I asked for eight MPI processes in the script – I only have one compute node right now. Notice that I don’t have to specify the number of MPI processes on the mpirun command line. Perhaps the most important thing to note is that I loaded the two modules I used to build the executable in the script. If I didn’t load them, the executable would not execute.

Next, I submitted the script to Slurm with the command

$ sbatch quad_1.job

The return from Slurm was Submitted batch job 34. I immediately checked the output of squeue and sinfo -a to see the job running (Listing 10). The job ran so quickly that I could not see it in the queue or in the sinfo -a output. I can check the output, though, as shown in Listing 11. The results match the previous output, so Slurm can run MPI jobs. Now I have Lmod installed on the head node and in the container.

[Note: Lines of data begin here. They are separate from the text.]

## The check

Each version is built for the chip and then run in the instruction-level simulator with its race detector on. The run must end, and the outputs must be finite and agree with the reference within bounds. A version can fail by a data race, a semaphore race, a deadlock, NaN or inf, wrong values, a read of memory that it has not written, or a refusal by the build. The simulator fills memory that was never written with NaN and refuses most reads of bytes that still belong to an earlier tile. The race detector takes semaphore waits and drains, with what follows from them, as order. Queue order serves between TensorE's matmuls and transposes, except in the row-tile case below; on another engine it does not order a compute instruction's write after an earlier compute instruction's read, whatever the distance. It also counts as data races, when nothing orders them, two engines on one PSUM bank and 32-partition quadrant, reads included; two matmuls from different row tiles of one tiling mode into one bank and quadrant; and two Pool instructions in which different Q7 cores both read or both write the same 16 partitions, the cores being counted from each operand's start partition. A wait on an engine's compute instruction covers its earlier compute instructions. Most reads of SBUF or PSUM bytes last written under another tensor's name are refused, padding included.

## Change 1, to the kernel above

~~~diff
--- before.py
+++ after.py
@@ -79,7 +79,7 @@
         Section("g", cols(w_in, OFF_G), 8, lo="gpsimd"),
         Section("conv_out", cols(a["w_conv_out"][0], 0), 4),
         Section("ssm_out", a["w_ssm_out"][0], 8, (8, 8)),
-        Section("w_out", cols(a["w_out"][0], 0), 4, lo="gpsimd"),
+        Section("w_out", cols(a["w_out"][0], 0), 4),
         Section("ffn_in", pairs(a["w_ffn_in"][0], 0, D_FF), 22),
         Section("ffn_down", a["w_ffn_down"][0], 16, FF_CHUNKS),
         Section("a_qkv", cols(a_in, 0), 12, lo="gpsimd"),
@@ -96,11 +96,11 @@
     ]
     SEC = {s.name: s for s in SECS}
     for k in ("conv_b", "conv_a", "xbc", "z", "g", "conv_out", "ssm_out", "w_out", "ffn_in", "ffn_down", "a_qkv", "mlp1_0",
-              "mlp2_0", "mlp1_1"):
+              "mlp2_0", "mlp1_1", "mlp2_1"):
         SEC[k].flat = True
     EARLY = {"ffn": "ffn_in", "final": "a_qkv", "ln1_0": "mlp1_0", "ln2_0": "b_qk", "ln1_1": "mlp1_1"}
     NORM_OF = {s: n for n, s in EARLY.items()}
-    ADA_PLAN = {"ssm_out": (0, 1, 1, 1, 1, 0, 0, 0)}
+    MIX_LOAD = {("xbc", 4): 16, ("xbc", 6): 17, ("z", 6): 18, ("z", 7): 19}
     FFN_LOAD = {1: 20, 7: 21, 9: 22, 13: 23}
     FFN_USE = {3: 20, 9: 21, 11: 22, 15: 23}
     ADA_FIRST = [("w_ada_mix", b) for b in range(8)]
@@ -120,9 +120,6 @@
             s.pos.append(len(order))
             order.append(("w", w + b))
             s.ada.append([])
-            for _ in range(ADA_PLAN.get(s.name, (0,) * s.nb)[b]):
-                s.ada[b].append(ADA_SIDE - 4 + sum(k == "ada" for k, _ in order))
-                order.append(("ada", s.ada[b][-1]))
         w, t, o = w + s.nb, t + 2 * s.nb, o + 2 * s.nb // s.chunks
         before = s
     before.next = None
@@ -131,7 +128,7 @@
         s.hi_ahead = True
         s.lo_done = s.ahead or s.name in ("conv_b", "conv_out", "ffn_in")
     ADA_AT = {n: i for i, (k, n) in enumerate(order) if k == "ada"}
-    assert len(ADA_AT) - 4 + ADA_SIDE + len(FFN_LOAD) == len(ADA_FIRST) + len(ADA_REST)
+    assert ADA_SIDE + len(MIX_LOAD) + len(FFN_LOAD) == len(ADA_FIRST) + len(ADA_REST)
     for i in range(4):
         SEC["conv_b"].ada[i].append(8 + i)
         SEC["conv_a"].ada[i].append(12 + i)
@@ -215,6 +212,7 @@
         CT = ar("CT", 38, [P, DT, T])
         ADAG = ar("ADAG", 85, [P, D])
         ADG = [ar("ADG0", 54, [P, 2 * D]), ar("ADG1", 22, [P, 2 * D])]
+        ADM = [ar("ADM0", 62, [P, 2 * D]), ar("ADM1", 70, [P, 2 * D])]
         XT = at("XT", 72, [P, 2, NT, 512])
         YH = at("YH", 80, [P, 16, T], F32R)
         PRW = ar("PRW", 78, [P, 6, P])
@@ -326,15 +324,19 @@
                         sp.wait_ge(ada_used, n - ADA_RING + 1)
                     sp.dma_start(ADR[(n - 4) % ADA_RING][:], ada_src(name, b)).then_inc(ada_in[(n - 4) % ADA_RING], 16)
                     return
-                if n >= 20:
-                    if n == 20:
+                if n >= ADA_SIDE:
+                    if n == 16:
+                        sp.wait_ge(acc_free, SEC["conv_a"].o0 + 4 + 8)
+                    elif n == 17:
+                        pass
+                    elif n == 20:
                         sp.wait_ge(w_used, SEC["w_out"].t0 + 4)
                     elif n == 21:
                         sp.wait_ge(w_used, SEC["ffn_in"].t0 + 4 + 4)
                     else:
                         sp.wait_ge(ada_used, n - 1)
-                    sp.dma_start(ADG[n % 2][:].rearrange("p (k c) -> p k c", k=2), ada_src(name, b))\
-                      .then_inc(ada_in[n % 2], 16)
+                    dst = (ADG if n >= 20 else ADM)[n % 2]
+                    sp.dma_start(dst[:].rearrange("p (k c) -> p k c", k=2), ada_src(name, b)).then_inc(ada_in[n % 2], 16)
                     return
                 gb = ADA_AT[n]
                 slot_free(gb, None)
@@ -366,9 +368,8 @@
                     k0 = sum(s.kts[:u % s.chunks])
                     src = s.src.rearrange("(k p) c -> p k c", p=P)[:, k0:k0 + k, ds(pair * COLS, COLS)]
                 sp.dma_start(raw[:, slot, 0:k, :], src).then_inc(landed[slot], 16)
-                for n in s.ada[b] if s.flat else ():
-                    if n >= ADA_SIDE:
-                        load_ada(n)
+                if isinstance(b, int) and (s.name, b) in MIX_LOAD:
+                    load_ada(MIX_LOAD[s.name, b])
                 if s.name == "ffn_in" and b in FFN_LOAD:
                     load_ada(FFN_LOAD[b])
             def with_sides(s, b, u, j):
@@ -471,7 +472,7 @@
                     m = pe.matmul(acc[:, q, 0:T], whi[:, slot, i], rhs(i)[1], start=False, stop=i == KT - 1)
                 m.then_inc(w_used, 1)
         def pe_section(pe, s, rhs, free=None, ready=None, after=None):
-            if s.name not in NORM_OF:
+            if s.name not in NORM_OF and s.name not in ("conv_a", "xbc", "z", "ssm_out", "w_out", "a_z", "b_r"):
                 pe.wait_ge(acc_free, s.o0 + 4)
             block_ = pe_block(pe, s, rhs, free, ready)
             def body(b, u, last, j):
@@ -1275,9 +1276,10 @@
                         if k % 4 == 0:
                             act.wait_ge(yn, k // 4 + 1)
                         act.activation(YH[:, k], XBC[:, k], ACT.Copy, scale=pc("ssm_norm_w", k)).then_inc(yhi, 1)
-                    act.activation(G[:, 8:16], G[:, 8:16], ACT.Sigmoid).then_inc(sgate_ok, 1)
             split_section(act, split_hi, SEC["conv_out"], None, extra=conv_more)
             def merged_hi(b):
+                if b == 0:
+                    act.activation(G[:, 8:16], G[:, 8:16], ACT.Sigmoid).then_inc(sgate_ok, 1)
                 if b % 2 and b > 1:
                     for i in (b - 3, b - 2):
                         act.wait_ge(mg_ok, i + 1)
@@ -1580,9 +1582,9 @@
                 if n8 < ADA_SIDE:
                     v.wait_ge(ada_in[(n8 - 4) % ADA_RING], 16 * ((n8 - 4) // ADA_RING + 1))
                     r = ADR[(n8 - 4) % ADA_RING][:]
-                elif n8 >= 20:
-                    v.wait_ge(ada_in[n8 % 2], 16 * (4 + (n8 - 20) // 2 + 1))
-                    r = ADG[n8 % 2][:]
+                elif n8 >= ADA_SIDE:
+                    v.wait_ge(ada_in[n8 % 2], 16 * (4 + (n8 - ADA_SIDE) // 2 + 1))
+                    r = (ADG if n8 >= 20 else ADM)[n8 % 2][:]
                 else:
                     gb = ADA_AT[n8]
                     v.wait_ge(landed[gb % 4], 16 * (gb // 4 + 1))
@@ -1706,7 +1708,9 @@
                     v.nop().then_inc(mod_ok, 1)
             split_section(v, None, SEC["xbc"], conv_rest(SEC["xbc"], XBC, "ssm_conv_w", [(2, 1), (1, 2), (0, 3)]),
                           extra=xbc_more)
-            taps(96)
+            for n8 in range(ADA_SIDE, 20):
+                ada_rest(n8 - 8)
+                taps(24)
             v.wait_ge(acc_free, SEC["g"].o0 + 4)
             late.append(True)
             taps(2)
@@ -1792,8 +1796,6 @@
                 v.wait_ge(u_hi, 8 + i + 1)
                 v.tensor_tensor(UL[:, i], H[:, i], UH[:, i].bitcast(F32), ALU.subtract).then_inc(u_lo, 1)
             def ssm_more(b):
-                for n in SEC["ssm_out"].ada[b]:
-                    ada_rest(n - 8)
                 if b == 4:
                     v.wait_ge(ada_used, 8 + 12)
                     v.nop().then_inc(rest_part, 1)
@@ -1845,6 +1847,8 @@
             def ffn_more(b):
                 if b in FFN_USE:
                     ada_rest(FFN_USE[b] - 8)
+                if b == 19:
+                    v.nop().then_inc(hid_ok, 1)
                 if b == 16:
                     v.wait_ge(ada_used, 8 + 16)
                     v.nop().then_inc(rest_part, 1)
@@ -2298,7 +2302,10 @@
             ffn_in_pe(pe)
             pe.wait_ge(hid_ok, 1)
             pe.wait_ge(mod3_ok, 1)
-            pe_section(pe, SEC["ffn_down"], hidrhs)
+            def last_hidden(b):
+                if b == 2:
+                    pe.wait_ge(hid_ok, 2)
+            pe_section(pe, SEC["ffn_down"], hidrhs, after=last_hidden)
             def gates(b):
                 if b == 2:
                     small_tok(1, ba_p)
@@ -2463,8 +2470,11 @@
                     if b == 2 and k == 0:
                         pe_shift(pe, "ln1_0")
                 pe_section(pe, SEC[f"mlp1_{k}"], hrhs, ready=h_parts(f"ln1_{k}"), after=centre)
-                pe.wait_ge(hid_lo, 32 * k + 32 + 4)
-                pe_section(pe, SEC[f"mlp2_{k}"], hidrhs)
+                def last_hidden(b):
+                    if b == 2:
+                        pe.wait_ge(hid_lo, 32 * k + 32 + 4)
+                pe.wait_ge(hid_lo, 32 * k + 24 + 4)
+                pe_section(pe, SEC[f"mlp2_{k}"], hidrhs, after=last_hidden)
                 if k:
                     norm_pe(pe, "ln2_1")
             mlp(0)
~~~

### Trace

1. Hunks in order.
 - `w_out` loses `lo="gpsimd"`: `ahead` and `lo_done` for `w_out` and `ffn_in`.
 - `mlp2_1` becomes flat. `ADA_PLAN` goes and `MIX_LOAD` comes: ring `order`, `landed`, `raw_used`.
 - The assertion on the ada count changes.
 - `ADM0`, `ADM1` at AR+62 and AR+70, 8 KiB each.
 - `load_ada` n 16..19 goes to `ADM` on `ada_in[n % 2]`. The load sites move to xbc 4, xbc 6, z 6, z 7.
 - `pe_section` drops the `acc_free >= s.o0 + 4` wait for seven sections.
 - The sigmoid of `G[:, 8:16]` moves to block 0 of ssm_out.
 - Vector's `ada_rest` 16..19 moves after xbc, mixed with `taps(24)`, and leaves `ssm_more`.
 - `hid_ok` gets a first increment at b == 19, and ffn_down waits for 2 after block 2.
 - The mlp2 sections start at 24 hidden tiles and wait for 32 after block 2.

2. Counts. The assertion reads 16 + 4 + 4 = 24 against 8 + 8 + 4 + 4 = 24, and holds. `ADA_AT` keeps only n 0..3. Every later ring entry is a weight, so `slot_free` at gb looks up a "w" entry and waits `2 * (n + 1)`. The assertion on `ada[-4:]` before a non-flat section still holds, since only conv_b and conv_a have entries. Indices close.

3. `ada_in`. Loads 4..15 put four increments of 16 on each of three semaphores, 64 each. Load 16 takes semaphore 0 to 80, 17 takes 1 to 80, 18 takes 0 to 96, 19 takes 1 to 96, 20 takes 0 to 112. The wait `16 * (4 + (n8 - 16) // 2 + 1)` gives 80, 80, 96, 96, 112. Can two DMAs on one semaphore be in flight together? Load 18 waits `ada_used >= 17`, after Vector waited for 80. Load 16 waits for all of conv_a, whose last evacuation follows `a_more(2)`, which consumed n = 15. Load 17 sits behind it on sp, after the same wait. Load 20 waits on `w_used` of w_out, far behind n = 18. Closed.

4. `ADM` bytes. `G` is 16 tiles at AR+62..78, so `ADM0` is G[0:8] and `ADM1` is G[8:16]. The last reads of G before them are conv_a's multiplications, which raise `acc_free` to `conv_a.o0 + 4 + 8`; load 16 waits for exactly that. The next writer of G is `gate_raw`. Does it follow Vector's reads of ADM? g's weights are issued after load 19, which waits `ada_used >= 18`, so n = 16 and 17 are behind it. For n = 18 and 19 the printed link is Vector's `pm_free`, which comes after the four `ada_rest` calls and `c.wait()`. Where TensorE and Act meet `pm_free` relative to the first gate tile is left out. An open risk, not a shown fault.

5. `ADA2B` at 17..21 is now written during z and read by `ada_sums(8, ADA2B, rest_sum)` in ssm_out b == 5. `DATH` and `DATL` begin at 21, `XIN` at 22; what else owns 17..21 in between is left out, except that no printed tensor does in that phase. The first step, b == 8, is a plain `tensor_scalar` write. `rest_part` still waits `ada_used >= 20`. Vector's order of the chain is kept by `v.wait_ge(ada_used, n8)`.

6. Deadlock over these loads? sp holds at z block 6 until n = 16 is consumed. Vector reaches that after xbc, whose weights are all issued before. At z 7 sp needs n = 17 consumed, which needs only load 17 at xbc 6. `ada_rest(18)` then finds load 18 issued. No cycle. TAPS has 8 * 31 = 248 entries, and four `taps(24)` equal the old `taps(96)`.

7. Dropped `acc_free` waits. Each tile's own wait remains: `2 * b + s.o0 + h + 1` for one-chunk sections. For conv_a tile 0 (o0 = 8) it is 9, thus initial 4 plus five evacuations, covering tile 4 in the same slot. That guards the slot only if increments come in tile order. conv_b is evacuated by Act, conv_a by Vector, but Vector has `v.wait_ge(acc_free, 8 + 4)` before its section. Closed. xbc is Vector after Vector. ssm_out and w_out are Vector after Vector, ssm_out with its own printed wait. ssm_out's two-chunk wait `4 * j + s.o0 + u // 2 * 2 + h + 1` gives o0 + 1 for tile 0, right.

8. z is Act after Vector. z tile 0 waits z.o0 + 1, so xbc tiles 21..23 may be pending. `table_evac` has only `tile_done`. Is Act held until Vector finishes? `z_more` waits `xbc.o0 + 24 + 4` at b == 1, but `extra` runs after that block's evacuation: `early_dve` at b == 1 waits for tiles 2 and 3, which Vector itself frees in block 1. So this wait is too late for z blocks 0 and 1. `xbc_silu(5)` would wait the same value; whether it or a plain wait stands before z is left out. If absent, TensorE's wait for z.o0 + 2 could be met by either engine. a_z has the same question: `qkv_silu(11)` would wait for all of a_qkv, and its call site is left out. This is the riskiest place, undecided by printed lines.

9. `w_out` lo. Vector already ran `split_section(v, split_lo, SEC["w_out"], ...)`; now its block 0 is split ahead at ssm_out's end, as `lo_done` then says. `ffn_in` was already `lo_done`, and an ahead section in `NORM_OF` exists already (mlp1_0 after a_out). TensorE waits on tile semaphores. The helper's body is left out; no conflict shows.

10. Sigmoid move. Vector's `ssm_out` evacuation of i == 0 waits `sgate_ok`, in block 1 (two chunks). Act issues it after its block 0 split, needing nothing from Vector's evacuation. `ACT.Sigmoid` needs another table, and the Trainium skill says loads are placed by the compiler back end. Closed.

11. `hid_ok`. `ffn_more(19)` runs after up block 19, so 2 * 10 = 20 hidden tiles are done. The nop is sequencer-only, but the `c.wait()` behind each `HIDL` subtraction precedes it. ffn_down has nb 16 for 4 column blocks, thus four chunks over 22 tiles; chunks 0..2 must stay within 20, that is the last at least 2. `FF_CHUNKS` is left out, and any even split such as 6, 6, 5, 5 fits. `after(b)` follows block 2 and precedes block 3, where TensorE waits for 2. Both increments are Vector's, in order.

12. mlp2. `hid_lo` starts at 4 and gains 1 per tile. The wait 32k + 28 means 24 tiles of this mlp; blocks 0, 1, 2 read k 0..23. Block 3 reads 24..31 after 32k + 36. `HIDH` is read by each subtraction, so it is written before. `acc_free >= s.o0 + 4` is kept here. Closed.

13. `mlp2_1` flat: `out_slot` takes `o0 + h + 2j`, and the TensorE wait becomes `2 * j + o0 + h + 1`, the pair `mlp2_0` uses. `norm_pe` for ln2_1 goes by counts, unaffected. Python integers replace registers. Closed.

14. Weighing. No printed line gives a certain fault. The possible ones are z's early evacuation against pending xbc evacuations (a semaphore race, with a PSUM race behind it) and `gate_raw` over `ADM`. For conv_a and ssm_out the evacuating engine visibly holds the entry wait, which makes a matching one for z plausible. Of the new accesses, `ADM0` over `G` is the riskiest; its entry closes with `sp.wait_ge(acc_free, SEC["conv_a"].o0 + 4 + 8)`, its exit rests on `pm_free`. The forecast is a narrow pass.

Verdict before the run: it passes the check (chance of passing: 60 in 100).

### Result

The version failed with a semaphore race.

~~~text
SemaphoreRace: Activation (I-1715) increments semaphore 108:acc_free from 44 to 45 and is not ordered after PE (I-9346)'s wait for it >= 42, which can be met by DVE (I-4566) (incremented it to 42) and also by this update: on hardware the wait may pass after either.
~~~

Listing 10: squeue and sinfo

$ squeue
      JOBID PARTITION     NAME     USER ST       TIME  NODES NODELIST(REASON)
$ sinfo -a
PARTITION AVAIL  TIMELIMIT  NODES  STATE NODELIST
normal*      up 1-00:00:00      1   idle n0001

Listing 11: Checking for Running Job

$ more slurm-34.out
 
QUAD_MPI
  FORTRAN90/MPI version
  Estimate an integral of f(x) from A to B.
  f(x) = 50 / (pi * ( 2500 * x * x + 1 ) )
 
  A        =    0.00000    
  B        =    10.0000    
  N        =      9999999
  Exact    =   0.4993633810764567    
 
  Use MPI to divide the computation among
  multiple processes.
  Process        2 contributes MY_TOTAL =   0.954910E-03
  Process        1 contributes MY_TOTAL =   0.498098    
  Process        3 contributes MY_TOTAL =   0.318308E-03
 
  Estimate =   0.4993711897633686    
  Error    =   0.780869E-05
  Time     =   0.612482E-01
 
QUAD_MPI:
  Normal end of execution.

Summary

Environment Modules are one of the most indispensable tools in HPC. They allow you to use a combination of tools, such as a compiler and MPI library, to build and tune an application for your system.

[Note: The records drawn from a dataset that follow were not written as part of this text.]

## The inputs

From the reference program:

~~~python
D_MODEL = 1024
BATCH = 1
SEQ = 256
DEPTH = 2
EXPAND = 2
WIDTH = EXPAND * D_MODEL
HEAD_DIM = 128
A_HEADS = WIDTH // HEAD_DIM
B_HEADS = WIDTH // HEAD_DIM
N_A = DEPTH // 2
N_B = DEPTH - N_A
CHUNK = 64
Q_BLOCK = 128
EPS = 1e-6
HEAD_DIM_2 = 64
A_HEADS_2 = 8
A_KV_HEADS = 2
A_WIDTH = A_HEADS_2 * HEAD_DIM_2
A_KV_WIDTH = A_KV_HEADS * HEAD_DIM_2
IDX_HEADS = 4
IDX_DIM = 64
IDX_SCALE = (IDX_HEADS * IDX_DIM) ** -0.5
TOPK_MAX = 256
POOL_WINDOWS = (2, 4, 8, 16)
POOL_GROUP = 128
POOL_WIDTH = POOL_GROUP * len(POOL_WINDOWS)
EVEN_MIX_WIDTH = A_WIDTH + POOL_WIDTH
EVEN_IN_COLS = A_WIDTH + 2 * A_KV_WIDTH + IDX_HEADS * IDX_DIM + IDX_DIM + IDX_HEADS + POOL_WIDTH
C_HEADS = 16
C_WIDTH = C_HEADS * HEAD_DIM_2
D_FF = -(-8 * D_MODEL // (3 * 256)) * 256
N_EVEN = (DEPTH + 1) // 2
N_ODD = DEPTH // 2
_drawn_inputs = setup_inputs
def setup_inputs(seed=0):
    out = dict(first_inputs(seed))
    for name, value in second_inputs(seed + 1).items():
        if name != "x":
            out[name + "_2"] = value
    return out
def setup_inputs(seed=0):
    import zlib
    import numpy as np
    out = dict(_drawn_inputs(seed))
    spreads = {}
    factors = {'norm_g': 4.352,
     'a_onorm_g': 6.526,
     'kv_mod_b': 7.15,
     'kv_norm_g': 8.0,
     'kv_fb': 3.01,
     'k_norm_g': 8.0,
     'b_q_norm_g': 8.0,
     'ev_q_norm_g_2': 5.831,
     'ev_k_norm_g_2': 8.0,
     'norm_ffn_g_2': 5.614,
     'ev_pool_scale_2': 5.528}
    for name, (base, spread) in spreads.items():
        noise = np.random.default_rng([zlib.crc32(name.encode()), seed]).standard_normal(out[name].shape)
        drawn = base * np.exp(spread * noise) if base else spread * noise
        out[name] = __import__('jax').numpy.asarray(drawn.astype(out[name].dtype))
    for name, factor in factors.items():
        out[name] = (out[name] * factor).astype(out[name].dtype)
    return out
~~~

I used Lmod to show how you can build and use it for environment modules on a Warewulf 4 cluster. Although you can build, install, and use Lmod easily, it’s best to plan how to lay out your module files, including where the binaries will be placed, to save you some time and frustration in redoing work.

Lmod does not use much space in the filesystem. Being old school, I like to make my compute node images as small as possible. I hope this article helps you plan for installing Lmod.